The prosecutor would win this round if he could leave it at that. But there are people who never know when to stop. So he pushes his advantage a step farther.
"Or would you disagree with my description of Detective Arany's actions, Captain? Are you trying to tell me that everything he did was on your orders?"
Ericsson doesn't need much time to think about his answer. He remembers the office he occupied for decades, the photos he took home in a brown paper box. He remembers his past, which is already forgotten by everyone but himself, and his future, which barely exists.
"Yes sir." He answers quietly. "Everything that Arany did in his investigation he did under my orders."
CHAPTER 19
"I knew it was you." Gladys Ferrow stands at the door wearing gym shorts and a red T-shirt that doesn't quite cover her navel. "House" music blares from behind her and slanting sunlight pierces the room through a window.
She watches him with a curious, mildly suspicious face.
"I knew it. As soon as I heard some crazy white man broke Arturo's arm and beat his neighbor half to death. Just did it, no reason." She looks up into his face narrowing her eyes to slit. "You're crazy, man!"
Arany shrugs, his composure blown.
"Can I come in?"
Gladys hesitates. She turns her head to look behind her and gives a flattering view of her cleavage.
"Or another time. I'm sorry, do you have company?"
"Shit," she snaps. Then she steps to one side. "Come on in."
She walks in front of him and her big hips sway heavily. She turns the radio down a bit.
"I never bring anybody here." She sounds annoyed, but Arany can't see her face.
He looks around.
"It's nice here."
There's two armchairs with bright, flower-print slipcovers and a low, glass topped coffee table. A small bookshelf holds romances, horror stories and a bible. The shelves also contain a vase, a painted beer stein and little souvenir statuettes. There's a giant poster showing sunset on an African plain, with elephants jogging away from the photographer. A "music system"—made in the days when the wisdom in stereos was that bigger means better—takes up one corner. The room is tidy and clean. A small rattan seat is in front of one of the armchairs, apparently for use as a leg rest.

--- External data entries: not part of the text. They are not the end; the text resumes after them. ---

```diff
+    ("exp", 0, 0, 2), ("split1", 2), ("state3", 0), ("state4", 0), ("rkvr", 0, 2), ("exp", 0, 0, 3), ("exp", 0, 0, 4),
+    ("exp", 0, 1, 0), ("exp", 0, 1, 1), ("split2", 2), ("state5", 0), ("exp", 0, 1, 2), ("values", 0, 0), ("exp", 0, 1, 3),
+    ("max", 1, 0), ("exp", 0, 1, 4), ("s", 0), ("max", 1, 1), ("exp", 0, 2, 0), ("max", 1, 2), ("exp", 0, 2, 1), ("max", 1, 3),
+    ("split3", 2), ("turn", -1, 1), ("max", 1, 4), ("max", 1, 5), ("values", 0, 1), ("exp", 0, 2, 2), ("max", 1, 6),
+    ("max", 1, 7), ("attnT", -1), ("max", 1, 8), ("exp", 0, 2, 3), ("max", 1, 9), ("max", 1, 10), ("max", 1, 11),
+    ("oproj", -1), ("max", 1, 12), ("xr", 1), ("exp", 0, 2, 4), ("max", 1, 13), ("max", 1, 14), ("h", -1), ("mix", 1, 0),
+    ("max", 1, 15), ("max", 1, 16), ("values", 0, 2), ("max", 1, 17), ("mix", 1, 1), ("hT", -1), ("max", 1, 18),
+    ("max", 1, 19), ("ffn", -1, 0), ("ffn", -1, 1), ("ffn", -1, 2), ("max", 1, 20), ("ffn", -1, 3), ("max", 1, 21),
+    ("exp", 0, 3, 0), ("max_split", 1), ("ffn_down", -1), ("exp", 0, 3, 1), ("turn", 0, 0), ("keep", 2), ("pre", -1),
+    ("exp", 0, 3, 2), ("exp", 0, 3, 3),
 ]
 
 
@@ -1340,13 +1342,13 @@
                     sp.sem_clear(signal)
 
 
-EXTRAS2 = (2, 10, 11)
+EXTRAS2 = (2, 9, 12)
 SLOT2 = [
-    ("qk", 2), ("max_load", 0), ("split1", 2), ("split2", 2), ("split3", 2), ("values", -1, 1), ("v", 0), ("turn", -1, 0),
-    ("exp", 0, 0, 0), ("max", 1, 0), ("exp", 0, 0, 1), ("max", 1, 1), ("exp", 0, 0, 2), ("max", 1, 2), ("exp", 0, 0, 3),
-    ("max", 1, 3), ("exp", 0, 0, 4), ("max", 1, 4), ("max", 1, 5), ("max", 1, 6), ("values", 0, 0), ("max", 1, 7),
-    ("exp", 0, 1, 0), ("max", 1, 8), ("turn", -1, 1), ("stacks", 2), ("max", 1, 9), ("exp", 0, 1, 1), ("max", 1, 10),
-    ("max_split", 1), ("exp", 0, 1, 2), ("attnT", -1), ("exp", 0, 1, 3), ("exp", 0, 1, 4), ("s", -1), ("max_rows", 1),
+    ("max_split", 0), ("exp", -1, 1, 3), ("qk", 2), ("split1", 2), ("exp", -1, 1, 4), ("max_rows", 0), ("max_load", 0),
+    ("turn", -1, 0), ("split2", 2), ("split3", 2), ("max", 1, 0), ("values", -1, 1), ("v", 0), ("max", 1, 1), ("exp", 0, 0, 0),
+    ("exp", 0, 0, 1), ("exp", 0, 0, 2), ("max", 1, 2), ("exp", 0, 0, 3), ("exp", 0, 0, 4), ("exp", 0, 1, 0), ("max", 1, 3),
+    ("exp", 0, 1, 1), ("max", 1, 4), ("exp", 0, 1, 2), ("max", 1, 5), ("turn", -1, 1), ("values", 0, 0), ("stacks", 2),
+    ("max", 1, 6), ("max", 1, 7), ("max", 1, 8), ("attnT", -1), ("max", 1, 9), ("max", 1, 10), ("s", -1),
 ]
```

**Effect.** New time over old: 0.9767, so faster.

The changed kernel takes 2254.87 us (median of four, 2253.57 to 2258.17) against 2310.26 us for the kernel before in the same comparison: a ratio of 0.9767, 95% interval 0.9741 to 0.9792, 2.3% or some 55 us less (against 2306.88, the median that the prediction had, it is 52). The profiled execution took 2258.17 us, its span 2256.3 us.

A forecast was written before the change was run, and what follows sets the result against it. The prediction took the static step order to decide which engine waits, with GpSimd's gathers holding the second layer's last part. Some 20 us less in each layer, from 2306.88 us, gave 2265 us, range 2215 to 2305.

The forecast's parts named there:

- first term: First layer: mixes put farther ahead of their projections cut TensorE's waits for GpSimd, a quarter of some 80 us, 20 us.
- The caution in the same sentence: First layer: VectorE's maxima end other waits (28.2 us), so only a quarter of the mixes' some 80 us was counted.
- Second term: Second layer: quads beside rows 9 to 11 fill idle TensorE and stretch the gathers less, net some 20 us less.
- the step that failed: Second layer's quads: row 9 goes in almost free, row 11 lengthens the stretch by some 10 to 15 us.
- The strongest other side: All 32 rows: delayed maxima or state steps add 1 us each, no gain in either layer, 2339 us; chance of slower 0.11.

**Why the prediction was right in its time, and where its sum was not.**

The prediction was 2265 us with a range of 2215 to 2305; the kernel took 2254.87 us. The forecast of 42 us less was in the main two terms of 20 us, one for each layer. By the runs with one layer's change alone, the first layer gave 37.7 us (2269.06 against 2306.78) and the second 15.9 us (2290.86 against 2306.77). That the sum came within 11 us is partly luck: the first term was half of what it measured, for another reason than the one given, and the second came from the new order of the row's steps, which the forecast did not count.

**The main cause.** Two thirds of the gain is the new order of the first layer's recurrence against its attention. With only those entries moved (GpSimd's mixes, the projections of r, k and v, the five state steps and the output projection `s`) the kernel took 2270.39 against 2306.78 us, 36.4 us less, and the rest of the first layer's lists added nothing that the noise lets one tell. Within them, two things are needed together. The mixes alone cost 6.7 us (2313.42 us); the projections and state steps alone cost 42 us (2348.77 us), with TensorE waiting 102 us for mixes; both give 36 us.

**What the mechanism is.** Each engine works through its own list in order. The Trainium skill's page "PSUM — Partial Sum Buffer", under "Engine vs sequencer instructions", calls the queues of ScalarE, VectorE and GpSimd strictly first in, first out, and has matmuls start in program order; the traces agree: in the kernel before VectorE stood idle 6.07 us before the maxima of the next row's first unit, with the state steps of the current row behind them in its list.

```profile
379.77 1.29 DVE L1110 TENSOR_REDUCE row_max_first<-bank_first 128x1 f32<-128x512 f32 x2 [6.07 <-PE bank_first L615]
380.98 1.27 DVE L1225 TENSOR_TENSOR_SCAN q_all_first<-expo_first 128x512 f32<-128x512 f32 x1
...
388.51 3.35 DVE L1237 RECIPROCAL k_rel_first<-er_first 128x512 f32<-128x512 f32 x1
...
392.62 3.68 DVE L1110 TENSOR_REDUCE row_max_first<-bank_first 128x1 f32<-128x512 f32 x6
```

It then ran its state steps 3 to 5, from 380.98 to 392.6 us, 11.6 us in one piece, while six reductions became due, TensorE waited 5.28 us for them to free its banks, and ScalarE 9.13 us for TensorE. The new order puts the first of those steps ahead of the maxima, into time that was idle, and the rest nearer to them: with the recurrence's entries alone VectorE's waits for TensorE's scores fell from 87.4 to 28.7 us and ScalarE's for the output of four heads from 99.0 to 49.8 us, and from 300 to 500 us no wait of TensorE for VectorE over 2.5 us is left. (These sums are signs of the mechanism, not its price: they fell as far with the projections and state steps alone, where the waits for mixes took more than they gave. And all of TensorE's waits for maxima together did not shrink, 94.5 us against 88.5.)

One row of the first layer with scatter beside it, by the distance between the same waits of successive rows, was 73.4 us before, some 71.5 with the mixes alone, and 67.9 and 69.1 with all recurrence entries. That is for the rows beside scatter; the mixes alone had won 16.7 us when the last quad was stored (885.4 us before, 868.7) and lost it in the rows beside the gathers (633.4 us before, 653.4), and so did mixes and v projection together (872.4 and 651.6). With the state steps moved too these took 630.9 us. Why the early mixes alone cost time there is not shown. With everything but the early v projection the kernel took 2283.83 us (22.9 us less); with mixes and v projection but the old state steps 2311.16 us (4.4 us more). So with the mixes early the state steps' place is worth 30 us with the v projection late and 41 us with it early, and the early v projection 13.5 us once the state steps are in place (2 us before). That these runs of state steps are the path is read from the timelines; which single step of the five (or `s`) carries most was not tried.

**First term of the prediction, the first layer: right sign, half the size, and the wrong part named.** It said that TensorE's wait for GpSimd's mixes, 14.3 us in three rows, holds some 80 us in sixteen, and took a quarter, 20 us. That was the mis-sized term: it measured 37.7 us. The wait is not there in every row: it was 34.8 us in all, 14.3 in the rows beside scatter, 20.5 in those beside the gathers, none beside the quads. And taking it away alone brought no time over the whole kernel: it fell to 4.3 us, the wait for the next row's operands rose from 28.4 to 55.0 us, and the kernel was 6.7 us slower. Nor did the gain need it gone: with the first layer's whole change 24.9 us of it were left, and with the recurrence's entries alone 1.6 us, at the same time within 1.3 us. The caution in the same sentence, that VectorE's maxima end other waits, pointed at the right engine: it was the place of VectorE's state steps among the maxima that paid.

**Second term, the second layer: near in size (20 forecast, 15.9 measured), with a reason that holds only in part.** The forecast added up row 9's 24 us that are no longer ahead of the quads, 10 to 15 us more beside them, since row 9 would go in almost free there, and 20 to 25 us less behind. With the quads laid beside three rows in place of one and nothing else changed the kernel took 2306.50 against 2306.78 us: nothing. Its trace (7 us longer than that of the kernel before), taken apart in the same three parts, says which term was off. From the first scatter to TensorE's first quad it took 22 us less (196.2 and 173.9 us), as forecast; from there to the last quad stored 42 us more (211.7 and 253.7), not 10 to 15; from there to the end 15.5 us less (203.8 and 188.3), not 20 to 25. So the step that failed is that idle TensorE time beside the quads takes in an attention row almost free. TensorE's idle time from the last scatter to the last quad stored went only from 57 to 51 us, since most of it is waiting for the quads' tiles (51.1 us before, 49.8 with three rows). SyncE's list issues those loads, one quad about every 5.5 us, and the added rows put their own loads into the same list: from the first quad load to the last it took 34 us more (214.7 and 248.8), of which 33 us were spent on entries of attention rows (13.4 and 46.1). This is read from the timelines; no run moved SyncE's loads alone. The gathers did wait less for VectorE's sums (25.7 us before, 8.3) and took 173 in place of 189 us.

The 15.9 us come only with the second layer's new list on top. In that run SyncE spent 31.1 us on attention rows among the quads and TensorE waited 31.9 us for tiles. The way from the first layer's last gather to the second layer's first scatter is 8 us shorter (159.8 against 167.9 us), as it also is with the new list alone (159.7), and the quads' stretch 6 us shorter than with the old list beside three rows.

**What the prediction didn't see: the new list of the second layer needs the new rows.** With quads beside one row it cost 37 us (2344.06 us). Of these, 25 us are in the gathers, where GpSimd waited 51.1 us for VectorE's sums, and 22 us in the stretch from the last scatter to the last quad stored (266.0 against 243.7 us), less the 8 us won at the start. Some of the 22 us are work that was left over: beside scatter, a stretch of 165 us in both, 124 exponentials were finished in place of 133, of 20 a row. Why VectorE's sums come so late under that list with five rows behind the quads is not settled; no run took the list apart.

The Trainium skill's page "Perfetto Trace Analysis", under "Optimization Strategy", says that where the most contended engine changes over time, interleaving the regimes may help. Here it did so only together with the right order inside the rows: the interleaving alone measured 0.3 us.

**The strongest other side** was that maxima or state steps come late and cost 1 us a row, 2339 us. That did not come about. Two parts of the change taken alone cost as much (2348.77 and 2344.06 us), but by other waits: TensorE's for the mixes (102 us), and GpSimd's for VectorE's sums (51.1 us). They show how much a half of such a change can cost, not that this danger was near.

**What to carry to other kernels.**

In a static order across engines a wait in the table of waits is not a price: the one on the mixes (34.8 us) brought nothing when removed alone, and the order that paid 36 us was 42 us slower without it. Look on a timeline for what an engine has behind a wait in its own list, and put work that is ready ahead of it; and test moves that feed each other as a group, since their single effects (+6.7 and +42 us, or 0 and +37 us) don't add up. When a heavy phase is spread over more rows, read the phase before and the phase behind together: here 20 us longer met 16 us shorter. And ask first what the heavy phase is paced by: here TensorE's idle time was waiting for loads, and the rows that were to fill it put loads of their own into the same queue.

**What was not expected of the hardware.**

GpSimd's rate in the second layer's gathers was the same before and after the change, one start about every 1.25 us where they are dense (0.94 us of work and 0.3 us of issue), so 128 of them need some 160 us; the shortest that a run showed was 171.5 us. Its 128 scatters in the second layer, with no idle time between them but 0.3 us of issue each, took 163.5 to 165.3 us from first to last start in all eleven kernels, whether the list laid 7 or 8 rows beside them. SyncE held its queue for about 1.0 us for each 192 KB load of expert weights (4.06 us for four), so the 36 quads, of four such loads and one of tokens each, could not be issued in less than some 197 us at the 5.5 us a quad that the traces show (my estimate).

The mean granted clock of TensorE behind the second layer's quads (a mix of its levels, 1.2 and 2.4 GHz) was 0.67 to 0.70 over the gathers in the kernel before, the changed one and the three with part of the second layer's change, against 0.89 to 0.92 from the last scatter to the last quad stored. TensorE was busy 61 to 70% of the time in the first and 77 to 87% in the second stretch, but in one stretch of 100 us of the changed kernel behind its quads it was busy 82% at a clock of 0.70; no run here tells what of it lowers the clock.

On top of it is the women's magazine that Gladys had obviously been reading when the bell rang.
Gladys Ferrow stands in the middle of it all, looking upset, as if she was ashamed of the living room.
"Don't come to my place next time! What am I supposed to say to the neighbors?" She nervously picks up the magazine from the seat and puts it in a wicker rack near the window. "Sit down. As long as you're here. What do you want to drink?"
Arany had brought a dozen or so cans of beer in his overnight bag, but that suddenly seems like a sleazy offering to make to this house-proud hooker.
"Coffee would be fine," he mumbles.
Gladys disappears in the kitchen, but continues chirping away, her head popping up from time to time in the doorframe.
"You've really lost your mind, man. Why'd you do it? You can't play games with these people. They'll kill you as soon as look at you, and they don't care if you're a cop. Hell, they have cops protecting them. They've got uniforms on their payroll."
Arany closes his eyes. He sees that other room, the drab, dirty crash pad. He sees Frost roll off the bed as Gladys Ferrow sits up, naked and unattractive. He sees the hate that was in her eyes, or maybe it was just disgust.
"They're going to figure out it was you. They've got connections."
He listens to her voice without hearing the words and remembers the way she scolded him then, in that other room.
"And if they find out you came to visit me, I'm finished. What a crazy, stubborn bastard you are! Hey, are you sleeping or what? What's the matter, couldn't wait for your coffee?"
Arany opens his eyes. While his mind was somewhere else, Gladys had changed into a flower patterned summer dress. As she stands there with a tray in her hands, she reminds him of somebody's mother, or even grandmother.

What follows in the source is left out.